| Y ahora lo que se impone es trabajar por
Venezuela Los resultados del ya histórico 25 de julio de 1999 son
contundentes. A pesar de la abstención de un 53% aproximadamente de los inscritos en el
registro electoral, el Polo Patriótico logró nada menos que 121 constituyentistas de los
131 escaños que conforman la Asamblea Nacional Constituyente. Esto significa, como bien
lo señaló un articulista del diario El País
de España, que "Venezuela se ha entregado a Hugo Chávez. Sin condiciones, sin
contrapesos y sin posibilidad de marcha atrás".

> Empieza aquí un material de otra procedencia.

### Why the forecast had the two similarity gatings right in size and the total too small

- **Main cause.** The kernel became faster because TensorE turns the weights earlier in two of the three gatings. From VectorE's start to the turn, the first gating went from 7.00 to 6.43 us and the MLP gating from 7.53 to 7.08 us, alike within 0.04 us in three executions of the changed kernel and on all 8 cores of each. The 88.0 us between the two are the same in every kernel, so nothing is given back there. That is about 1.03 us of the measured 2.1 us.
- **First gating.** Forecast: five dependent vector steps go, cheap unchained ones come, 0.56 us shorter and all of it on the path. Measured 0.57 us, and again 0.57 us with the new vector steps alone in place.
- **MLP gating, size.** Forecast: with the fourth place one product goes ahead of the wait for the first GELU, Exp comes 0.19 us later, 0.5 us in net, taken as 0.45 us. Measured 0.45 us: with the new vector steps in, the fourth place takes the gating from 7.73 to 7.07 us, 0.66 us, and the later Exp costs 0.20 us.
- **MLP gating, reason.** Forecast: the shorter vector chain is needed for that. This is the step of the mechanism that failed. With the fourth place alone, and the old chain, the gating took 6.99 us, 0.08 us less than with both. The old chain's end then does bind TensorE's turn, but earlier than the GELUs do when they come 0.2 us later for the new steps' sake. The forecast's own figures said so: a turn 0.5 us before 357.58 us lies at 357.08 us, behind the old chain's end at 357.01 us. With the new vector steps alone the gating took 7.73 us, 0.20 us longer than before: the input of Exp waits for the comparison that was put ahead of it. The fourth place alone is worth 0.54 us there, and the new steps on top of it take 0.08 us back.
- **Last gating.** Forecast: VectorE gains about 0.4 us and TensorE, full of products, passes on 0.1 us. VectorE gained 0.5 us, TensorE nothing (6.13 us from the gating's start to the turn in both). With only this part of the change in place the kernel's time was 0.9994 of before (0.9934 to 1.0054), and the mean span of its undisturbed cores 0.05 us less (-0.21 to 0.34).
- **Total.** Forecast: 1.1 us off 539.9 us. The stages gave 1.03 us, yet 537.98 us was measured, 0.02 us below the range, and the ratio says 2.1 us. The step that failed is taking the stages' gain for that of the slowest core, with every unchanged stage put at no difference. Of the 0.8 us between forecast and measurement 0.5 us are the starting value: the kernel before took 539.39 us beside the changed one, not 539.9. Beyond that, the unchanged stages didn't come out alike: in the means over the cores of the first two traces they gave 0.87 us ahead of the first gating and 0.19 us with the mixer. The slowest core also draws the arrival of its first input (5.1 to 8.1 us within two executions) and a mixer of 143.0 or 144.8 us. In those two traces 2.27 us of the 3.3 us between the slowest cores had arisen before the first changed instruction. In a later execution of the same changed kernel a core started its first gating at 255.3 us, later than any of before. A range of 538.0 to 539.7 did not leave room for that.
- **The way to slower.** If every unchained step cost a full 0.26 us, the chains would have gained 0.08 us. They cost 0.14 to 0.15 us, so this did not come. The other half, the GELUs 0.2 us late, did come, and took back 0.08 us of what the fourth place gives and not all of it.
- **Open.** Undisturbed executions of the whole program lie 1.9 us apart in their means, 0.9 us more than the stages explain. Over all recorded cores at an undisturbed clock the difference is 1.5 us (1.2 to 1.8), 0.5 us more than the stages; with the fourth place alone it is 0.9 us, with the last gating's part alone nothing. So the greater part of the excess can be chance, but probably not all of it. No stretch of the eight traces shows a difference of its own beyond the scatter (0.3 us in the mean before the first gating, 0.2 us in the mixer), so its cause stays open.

Las causas de este aplastante triunfo van más allá del sistema de votación
"entubado" y de la intensa campaña electoral desarrollada por el gobierno.
Incluso, van más allá de la efectividad del discurso de Chávez, discurso que cala
fácilmente en un 80% de venezolanos cada día más empobrecidos y que se muestra
convencido de que Venezuela es el país más rico y que por tanto se merece volver a los
años dorados del boom petrolero. Los motivos recaen fundamentalmente en la falta
de coherencia y claridad por parte de una oposición política (y económica y social)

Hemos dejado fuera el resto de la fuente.